╭─ STORED DATA
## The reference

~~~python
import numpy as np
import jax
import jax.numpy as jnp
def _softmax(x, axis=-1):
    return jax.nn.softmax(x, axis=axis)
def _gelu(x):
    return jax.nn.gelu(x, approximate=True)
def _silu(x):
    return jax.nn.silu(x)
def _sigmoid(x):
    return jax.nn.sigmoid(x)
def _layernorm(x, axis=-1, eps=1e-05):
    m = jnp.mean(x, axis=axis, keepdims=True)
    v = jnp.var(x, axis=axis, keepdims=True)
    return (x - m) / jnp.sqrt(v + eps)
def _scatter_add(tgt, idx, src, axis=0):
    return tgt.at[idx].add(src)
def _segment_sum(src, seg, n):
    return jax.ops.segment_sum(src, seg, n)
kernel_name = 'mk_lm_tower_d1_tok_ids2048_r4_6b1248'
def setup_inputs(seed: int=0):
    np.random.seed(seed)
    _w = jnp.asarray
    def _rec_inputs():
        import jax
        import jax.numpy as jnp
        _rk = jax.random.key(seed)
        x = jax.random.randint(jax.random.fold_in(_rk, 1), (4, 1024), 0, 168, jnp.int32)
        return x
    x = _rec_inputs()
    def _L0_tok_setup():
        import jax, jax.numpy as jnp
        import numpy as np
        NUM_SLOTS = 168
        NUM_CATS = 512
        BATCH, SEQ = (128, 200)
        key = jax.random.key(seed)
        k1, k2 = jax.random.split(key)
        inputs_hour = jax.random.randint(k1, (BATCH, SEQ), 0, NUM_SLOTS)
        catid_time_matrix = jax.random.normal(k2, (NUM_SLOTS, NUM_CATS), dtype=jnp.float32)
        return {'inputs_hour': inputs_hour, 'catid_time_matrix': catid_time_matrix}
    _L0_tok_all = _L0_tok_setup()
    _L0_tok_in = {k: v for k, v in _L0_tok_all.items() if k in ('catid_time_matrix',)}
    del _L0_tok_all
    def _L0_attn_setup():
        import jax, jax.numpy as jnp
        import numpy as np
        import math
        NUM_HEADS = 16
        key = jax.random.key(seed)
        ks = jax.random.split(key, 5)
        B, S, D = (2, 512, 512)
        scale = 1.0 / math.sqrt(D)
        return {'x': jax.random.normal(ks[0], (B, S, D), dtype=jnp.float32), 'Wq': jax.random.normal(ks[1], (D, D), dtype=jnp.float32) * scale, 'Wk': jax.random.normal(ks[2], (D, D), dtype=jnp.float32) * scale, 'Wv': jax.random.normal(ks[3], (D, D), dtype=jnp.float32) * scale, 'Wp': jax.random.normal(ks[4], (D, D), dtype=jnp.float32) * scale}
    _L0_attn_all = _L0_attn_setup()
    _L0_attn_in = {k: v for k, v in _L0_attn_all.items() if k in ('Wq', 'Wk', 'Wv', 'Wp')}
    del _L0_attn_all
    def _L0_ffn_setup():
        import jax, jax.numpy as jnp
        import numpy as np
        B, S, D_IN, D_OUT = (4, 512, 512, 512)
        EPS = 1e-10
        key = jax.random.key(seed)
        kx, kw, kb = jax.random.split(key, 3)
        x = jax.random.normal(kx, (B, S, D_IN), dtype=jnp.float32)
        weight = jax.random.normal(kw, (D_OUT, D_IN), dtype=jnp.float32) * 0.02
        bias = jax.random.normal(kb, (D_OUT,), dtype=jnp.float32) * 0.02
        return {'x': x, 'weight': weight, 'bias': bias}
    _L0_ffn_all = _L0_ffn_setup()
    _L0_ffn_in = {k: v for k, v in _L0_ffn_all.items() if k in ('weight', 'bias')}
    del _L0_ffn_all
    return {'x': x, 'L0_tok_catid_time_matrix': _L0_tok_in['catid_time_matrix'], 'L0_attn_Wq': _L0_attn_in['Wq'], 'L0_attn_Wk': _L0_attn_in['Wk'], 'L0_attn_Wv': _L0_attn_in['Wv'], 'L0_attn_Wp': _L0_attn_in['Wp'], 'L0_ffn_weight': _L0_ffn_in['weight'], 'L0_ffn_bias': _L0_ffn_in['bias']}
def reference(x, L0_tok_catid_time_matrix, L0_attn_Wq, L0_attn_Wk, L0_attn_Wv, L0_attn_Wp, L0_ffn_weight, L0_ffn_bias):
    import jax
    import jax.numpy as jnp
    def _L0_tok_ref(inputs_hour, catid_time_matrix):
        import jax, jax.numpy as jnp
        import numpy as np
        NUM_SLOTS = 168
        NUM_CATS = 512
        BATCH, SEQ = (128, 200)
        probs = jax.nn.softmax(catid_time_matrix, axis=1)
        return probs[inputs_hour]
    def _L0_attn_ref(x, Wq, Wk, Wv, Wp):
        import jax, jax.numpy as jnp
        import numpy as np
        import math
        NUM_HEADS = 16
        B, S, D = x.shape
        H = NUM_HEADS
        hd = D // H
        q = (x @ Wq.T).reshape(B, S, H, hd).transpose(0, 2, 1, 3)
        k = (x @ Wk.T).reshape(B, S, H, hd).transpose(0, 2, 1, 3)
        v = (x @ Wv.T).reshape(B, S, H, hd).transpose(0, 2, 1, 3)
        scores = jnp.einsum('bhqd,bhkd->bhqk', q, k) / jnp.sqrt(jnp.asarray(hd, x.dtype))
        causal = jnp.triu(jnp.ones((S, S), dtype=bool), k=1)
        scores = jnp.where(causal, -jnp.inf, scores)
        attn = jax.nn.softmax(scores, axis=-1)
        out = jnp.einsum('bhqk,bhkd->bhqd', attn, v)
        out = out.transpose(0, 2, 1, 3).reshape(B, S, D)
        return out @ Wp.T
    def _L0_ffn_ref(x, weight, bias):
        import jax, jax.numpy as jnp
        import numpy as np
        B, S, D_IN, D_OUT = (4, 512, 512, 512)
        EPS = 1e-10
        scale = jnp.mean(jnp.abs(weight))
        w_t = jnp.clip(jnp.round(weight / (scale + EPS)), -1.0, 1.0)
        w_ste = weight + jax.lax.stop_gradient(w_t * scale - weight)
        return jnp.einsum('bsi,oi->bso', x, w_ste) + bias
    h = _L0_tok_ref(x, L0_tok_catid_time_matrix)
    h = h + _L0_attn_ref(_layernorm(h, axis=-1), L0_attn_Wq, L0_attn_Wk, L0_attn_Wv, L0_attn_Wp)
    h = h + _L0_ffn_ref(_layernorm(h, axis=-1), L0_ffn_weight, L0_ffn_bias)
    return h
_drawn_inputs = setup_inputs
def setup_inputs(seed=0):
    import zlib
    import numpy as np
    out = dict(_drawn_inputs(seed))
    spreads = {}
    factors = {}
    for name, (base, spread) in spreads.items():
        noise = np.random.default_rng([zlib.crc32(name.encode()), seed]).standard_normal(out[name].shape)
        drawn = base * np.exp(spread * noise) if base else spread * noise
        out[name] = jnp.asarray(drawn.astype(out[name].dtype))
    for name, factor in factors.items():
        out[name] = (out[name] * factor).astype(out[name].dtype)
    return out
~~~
╰─
ABOUT THIS EXERCISE
Where in the entries does the word "spreads" occur? Copy out each line that has it.

RESULT BELOW
    spreads = {}
    for name, (base, spread) in spreads.items():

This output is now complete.